As artificial intelligence for medical imaging increases in adoption, the need for careful evaluation of the true performance of these algorithms has become more urgent. The deep learning literature typically relies on single metrics such as the area under the receiver operating curve (AUC) to benchmark the performance of AI algorithms in non-medical applications. This approach has also carried over into the medical imaging AI space, and today most AI vendors and papers still report these metrics alone.
However, even as early as 2005, preceding the current rush of deep learning applications, researchers have cautioned against overly relying on these metrics to satisfy ourselves that a model’s performance is sufficient. This fact is steadily being rediscovered in today’s AI medical imaging space, with recent research demonstrating that in populations with causally relevant subclasses, a single AUC number is not sufficient to describe the performance of a model. For instance, when detecting pneumothorax, the high overall accuracy of an AI may mask the fact that the AI is simply relying on the presence or absence of a chest tube and missing the clinically relevant cases of pneumothorax that have yet to be identified and treated. This is sometimes referred to as hidden stratification or shortcut learning, further explained in this paper.

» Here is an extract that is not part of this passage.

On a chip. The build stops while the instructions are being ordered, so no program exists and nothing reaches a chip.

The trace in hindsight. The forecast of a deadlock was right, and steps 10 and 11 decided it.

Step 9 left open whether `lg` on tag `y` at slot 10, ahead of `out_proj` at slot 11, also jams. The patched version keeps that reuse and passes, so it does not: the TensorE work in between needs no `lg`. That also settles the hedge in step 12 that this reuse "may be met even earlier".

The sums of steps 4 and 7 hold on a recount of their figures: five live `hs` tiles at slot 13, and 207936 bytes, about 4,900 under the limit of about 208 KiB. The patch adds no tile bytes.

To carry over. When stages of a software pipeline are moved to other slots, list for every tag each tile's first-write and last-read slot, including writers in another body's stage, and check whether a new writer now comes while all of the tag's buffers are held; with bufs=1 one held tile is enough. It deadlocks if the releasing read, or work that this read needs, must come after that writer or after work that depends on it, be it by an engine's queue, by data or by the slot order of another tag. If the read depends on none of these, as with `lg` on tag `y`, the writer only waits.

A recent publication in Nature Machine Intelligence by Degrave et al. again rediscovers this phenomenon in the topical application of detecting COVID-19 on chest radiographs. Using saliency maps as well as more advanced explainability techniques such as pseudo-healthy patient synthesis using generative adversarial networks – an approach initially described by Seah et al in ‘Chest Radiographs in Congestive Heart Failure: Visualizing Neural Network Learning’ – the researchers identified several possible confounders such as the laterality markers used in each dataset as well as differences in letterboxing. The impact of these confounders are then examined by synthetically altering the radiographs, leading the researchers to conclude that almost half of the performance of the AI models examined are due to these confounders.
Aware of such pitfalls, our clinical AI team have designed Annalise CXR from the ground up to be resilient to confounders, as well as devised methods to carefully evaluate the true performance of our algorithms and not simply relying on a single metric for each finding. To start with, large scale annotation by radiologists reading each image is performed, where findings and other confounders on the image are collected e.g., whether a pneumothorax and/or an intercostal drain is present. Additionally, Annalise CXR is trained with the benefit of pixel-level annotations where clinically relevant, as radiologists indicate on the image exactly where each finding is. By indicating to the algorithm the relevant parts of the image, this focuses its attention on the true abnormality, reducing its reliance on shortcuts and confounders. This effect has been recently described in the literature by Rueckel et al.
Pixel-level annotations also enable Annalise CXR to not only identify if a finding is present or absent, but also indicate which pixels the algorithm predicts to be involved. This form of explainability enables users to identify if the algorithm is truly focusing on the correct abnormality.
During validation, our clinical AI team have devised a list of confounders for each finding which are thought to be clinically relevant, including patient positioning as well as the concurrent presence of other findings. For instance, for pneumothorax, the AUC for Annalise CXR in a held-out test set is measured, as well as in a subset of cases which do not have an intercostal drain, a common confounder. Any statistically significant difference in AUC values between these two populations prompts a review of the AI model design and outputs.
At Annalise.ai, we believe that development and validation of AI in medical imaging should be clinically led, to ensure that AI products are beneficial and do not harm patients. Accurately measuring the true performance of AI and mitigating shortcut learning and hidden stratification is complex and requires a team with a deep clinical understanding of radiology as well as technical understanding of artificial intelligence.